The integration of AI into postpartum care offers a promising strategy to supplement midwife-led interventions, especially during the critical transition from hospital to home. Given that many participants expressed interest in continued support after discharge, future iterations of the system should prioritize real-time functionality and remote usability. These advancements will require the development of secure image transfer protocols, user-friendly mobile applications, and ethical frameworks for handling sensitive health data. Importantly, such features must be designed to align with maternal preferences for privacy, usability, and timeliness.
In addition, this study highlights the need to diversify and strengthen recruitment strategies. The underrepresentation of multiparous women suggests that broader system appeal—through expanded features such as mastitis detection or personalized feeding advice—may be necessary to engage a wider demographic. Tailoring AI feedback to maternal experience levels, breastfeeding goals, and psychosocial context could improve both uptake and sustained use.

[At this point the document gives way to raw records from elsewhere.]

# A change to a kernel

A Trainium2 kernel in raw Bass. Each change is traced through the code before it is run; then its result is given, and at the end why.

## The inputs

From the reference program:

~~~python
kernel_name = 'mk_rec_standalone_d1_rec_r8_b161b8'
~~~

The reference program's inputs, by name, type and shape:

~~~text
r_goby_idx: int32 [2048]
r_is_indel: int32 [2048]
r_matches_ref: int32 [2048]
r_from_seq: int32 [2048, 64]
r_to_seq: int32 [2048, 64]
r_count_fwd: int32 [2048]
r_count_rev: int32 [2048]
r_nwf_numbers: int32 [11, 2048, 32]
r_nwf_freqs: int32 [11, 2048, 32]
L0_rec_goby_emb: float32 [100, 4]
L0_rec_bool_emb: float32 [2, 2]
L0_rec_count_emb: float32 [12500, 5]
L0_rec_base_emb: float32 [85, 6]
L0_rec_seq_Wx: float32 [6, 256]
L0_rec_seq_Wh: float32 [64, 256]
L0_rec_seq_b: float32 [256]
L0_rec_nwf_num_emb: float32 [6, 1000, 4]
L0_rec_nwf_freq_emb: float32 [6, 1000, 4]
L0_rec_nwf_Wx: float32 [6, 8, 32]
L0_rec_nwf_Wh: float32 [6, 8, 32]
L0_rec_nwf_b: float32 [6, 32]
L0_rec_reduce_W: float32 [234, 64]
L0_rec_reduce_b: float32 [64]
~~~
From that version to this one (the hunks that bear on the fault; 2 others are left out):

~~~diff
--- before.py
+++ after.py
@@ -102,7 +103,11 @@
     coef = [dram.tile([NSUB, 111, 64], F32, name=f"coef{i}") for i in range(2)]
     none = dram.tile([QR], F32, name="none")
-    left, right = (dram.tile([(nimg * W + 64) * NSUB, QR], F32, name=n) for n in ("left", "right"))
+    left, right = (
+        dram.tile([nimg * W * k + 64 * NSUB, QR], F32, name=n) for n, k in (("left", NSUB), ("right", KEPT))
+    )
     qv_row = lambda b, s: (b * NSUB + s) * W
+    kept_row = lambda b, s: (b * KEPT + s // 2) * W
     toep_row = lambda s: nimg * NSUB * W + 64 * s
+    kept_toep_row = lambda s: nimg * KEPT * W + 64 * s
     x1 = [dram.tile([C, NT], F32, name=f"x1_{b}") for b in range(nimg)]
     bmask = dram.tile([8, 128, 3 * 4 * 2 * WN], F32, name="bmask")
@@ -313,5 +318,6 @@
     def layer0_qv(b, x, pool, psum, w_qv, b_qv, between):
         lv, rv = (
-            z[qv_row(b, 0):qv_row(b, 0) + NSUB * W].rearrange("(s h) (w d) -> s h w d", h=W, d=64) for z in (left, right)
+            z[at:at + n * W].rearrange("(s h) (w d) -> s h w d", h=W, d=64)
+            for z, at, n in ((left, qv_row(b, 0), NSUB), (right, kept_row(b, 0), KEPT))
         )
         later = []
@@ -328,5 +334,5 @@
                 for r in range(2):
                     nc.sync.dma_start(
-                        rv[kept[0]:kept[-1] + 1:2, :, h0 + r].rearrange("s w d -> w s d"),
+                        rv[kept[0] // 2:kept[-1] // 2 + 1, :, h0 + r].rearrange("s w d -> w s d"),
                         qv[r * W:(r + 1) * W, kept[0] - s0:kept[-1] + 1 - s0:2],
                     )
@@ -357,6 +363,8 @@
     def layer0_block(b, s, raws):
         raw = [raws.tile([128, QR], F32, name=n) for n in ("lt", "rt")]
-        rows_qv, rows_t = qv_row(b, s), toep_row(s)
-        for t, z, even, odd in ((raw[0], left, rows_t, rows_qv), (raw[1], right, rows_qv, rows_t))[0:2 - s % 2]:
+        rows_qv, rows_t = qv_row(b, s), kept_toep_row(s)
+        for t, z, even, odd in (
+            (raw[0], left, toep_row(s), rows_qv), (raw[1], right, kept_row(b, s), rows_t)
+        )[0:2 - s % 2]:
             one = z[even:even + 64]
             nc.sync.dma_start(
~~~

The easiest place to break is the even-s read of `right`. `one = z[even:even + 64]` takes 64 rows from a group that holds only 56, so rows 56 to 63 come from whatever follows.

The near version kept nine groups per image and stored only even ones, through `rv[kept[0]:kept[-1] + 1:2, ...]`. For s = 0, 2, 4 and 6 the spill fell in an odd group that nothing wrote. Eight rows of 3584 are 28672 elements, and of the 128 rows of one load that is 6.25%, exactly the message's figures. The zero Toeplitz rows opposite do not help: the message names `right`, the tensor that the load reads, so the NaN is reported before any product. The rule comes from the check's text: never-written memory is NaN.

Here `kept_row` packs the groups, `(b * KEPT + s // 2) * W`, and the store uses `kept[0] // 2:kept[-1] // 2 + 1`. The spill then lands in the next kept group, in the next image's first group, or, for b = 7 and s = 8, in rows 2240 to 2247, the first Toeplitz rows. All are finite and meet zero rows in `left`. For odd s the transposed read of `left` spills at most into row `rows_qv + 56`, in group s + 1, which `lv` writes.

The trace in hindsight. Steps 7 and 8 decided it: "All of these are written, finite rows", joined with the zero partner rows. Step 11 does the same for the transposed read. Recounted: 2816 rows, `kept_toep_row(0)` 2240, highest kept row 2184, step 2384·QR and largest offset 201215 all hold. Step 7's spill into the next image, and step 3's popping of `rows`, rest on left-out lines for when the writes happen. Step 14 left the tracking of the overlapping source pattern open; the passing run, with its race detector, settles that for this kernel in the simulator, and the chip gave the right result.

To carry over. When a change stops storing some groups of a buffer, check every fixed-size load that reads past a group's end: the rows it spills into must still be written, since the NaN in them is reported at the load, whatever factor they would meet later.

Finally, future research should aim for larger, more diverse samples and longitudinal designs to assess the long-term impact of AI-assisted support on breastfeeding duration, maternal confidence, and infant health outcomes. As the population of digital-native mothers continues to grow, the integration of AI into maternal health services must evolve in parallel, ensuring accessibility, equity, and clinical relevance across care settings.
4.7. Limitations
The small sample size (n = 23) in the present feasibility study limits the generalizability of findings and precludes a robust statistical comparison between groups. While the underlying deep-learning model was trained and validated on an augmented dataset of 753 clinical images in previous research, the current clinical application was tested with a limited number of participants and a single image submission per mother. Future studies should incorporate larger, more diverse postpartum populations and evaluate the model with external datasets to strengthen reproducibility and scientific validity.
5. Conclusions
This study demonstrated the feasibility and acceptability of a deep-learning-based nipple trauma assessment system implemented during postpartum hospitalization. The system functioned safely and reliably for all participating mothers, with no adverse events reported. Most participants found the feedback helpful, and many expressed interest in future use beyond hospitalization.
To enhance clinical applicability, future developments should focus on secure remote access, real-time analysis, and expanded features to support broader breastfeeding concerns. These improvements may increase usability and meet the diverse needs of postpartum mothers.
In summary, AI-assisted image analysis shows promise as a supportive tool in maternal care and warrants further research for broader implementation.